Each line in the records that mentions the word "False" needs to be listed.

━━━━━━━━

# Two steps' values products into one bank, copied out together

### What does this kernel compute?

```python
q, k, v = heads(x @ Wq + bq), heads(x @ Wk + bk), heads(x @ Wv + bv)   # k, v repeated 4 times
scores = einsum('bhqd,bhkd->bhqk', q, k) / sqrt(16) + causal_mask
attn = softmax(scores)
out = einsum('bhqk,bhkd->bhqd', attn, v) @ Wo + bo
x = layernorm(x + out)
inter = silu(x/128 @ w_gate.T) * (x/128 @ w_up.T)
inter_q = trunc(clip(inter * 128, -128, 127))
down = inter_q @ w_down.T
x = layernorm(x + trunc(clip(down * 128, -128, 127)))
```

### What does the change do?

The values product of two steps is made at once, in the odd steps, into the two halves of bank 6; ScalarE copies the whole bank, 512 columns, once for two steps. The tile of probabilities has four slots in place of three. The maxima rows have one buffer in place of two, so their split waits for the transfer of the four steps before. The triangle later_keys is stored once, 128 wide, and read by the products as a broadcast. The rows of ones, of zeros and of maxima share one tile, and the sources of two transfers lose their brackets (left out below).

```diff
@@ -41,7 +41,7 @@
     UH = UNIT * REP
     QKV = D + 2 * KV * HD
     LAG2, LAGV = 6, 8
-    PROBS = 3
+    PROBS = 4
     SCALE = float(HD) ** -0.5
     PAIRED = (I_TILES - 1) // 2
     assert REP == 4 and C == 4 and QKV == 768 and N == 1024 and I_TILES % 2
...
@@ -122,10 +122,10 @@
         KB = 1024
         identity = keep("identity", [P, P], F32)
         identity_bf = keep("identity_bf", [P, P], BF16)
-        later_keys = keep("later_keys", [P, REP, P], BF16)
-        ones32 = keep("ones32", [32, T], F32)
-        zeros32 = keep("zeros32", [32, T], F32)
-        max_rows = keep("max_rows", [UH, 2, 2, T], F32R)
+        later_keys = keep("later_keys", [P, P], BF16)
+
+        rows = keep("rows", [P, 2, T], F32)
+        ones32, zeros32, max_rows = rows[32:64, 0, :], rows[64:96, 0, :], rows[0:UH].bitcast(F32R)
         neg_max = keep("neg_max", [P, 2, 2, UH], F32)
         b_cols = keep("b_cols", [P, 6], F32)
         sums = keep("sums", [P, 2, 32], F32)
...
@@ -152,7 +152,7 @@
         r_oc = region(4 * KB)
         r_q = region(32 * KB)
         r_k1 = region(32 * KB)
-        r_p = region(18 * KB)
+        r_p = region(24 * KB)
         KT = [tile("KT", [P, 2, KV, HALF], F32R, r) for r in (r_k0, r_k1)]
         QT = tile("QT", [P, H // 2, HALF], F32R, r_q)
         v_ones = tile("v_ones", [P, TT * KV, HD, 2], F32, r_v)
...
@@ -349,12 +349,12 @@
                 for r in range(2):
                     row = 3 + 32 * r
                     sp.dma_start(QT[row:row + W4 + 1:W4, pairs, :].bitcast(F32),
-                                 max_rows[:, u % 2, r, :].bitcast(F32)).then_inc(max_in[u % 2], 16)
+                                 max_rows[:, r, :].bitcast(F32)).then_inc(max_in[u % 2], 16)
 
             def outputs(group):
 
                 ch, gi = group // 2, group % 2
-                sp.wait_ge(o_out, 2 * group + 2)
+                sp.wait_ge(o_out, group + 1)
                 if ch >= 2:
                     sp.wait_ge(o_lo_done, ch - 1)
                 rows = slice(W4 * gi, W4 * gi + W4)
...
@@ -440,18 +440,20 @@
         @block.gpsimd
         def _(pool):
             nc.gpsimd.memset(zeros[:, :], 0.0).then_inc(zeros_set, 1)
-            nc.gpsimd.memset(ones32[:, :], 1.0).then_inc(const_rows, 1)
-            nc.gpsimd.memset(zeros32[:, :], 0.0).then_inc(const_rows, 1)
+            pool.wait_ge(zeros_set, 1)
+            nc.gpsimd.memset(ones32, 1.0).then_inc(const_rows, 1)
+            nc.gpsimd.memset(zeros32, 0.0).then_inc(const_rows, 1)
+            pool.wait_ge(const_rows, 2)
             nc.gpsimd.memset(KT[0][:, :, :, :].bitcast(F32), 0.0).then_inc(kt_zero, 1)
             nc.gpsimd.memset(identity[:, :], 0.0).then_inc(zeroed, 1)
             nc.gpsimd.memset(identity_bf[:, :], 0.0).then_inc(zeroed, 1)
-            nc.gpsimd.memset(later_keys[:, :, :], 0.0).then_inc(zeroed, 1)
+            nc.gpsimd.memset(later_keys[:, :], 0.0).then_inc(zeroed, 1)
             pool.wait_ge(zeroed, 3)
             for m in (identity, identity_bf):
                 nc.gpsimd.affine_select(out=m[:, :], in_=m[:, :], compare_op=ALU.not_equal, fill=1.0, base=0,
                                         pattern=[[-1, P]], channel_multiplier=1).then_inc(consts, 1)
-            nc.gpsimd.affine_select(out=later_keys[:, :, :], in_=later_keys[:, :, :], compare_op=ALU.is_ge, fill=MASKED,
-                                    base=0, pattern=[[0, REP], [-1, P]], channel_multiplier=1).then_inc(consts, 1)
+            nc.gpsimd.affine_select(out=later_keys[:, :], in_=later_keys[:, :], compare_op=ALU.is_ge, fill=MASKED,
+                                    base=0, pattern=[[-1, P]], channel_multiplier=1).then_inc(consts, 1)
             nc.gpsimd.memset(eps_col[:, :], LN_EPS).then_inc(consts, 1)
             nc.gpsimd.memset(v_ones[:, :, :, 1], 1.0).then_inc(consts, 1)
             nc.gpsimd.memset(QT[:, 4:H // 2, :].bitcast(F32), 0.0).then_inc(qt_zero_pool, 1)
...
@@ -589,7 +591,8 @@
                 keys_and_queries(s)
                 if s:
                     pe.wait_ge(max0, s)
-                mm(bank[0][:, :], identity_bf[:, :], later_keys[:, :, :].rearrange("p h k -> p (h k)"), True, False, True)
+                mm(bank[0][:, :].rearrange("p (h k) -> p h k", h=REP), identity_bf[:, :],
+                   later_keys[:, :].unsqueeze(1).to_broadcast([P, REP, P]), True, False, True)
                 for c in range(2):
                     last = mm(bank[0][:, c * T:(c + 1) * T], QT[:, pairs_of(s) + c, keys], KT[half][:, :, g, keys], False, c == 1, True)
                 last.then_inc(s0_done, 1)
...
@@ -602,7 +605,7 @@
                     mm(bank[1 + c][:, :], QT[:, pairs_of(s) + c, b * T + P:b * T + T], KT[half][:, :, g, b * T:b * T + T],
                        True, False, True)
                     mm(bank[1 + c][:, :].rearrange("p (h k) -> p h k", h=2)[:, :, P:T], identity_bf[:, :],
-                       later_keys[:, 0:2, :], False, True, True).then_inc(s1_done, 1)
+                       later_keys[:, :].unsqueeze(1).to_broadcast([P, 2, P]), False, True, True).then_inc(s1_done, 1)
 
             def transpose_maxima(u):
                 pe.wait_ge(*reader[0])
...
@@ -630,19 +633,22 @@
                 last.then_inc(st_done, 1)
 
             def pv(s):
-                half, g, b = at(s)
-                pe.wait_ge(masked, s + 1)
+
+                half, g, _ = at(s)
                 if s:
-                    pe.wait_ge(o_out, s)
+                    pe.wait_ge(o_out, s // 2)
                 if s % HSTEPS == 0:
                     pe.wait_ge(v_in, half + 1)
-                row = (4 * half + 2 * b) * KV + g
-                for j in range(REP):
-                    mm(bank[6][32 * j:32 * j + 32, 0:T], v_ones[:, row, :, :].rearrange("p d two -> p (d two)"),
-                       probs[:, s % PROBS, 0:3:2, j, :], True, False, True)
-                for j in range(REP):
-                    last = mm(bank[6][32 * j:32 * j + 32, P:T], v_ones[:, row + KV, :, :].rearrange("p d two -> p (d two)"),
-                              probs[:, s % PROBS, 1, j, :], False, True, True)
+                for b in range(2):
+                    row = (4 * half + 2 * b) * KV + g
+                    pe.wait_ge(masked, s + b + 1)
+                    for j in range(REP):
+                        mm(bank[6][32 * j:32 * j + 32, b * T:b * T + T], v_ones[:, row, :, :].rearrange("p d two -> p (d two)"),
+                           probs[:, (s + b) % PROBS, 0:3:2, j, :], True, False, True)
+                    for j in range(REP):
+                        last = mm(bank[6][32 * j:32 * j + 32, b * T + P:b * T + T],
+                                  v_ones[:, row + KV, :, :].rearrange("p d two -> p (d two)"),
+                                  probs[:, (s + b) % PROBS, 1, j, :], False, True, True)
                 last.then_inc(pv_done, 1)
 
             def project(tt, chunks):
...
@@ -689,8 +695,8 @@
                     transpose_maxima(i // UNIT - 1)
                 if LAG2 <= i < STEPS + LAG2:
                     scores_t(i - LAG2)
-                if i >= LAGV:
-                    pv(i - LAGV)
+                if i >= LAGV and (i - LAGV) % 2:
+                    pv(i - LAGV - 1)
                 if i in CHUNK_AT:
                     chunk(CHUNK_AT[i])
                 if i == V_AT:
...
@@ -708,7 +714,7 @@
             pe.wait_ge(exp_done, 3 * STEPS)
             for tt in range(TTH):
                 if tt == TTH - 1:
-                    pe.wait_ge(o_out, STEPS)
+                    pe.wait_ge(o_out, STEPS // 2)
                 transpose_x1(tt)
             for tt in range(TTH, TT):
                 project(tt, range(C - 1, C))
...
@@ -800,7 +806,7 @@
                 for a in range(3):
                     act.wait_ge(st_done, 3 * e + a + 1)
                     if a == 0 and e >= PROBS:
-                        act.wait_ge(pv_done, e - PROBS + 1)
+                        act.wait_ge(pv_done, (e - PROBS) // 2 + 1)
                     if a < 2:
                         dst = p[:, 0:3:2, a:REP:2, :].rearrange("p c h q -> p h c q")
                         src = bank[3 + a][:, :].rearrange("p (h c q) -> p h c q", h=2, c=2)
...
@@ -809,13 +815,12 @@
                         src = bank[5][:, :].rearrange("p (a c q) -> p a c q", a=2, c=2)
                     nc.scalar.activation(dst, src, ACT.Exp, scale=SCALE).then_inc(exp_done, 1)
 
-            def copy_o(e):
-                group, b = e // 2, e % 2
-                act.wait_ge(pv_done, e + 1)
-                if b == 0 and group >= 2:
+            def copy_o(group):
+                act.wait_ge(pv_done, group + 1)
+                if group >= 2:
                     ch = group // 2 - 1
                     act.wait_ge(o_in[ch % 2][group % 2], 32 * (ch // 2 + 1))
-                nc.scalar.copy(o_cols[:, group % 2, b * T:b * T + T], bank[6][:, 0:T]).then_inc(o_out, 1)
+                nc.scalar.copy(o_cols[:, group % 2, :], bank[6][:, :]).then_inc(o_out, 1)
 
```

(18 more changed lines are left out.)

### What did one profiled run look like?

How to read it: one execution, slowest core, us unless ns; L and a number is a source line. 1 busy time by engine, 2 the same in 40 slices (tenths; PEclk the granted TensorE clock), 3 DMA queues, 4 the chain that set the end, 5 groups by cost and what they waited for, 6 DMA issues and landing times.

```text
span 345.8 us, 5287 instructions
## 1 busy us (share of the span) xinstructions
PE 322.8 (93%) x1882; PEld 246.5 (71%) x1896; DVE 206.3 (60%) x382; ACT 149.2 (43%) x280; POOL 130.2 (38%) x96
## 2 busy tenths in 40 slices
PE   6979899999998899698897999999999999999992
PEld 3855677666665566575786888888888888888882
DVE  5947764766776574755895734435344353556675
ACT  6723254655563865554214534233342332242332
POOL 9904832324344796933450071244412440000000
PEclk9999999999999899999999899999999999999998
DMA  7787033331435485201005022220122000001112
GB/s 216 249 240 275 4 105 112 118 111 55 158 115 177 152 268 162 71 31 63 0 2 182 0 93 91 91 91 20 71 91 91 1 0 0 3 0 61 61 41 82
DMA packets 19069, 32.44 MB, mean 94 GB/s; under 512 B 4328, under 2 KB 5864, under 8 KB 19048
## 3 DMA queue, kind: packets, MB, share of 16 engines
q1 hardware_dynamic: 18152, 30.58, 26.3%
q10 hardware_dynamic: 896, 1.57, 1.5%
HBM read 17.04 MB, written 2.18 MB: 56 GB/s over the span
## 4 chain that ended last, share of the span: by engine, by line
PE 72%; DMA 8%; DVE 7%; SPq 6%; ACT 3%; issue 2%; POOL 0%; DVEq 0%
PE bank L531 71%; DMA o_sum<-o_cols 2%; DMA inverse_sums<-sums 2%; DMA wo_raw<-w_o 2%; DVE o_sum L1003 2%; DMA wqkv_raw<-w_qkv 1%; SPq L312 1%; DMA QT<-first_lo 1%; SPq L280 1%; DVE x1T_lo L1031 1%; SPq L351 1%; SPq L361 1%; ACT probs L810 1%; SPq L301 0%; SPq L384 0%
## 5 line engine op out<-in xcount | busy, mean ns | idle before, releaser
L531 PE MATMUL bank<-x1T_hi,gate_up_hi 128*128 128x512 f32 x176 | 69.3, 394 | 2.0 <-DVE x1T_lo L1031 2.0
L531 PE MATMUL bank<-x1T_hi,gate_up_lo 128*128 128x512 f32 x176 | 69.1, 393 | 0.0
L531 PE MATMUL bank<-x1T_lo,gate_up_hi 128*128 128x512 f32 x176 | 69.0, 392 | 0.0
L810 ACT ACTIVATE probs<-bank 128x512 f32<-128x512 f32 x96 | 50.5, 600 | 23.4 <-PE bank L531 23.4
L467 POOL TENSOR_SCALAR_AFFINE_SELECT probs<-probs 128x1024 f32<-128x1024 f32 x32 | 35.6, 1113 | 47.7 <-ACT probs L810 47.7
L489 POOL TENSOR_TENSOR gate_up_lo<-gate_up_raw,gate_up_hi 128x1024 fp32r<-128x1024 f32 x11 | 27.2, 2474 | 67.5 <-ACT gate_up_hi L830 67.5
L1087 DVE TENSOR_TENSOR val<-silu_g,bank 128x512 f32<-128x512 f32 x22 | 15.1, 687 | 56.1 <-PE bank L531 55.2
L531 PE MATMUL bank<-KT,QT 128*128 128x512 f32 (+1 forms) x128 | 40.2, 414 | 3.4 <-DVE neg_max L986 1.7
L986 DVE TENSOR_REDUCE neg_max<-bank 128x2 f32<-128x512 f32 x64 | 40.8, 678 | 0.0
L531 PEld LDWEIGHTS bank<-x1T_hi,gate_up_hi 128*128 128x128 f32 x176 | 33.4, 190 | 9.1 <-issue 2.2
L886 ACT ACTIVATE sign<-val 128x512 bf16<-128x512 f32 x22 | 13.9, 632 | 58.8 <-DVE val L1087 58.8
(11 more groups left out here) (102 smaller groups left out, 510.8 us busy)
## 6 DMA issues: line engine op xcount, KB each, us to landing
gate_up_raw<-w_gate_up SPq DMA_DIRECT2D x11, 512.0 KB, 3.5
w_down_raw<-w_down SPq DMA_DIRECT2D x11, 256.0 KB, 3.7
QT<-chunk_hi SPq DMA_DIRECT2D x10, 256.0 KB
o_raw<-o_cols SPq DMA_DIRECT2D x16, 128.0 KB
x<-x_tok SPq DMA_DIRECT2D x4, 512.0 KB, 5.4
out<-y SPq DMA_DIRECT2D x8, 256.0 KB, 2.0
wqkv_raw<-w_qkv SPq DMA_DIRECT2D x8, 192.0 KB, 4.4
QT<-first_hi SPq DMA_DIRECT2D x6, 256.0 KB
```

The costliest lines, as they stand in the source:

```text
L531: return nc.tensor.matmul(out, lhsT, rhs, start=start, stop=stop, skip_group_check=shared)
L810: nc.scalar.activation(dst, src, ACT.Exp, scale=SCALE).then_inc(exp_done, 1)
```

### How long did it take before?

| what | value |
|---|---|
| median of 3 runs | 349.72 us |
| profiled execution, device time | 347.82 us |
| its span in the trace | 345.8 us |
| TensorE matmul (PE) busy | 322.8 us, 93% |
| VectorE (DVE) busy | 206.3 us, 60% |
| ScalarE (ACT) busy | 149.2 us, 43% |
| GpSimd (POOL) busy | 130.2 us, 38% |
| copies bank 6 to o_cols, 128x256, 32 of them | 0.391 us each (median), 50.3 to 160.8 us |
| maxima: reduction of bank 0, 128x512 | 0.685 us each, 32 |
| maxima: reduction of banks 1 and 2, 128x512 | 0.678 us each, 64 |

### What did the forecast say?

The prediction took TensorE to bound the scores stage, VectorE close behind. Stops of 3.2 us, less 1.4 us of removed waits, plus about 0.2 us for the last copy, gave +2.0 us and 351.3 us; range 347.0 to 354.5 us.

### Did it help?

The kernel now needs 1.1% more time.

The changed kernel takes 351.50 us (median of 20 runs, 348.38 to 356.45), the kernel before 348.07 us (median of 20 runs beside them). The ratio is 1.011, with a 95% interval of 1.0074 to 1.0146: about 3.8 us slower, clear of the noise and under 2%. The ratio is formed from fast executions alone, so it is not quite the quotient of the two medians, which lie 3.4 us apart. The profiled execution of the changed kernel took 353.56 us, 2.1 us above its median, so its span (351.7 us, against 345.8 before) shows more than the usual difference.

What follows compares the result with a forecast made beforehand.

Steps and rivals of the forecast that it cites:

━━━━━━━━

# [TASK SOLUTION]
-                mm(bank[0][:, :], identity_bf[:, :], later_keys[:, :, :].rearrange("p h k -> p (h k)"), True, False, True)
+                   later_keys[:, :].unsqueeze(1).to_broadcast([P, REP, P]), True, False, True)
                     last = mm(bank[0][:, c * T:(c + 1) * T], QT[:, pairs_of(s) + c, keys], KT[half][:, :, g, keys], False, c == 1, True)
                        True, False, True)
-                       later_keys[:, 0:2, :], False, True, True).then_inc(s1_done, 1)
+                       later_keys[:, :].unsqueeze(1).to_broadcast([P, 2, P]), False, True, True).then_inc(s1_done, 1)
-                       probs[:, s % PROBS, 0:3:2, j, :], True, False, True)
-                              probs[:, s % PROBS, 1, j, :], False, True, True)
+                           probs[:, (s + b) % PROBS, 0:3:2, j, :], True, False, True)
+                                  probs[:, (s + b) % PROBS, 1, j, :], False, True, True)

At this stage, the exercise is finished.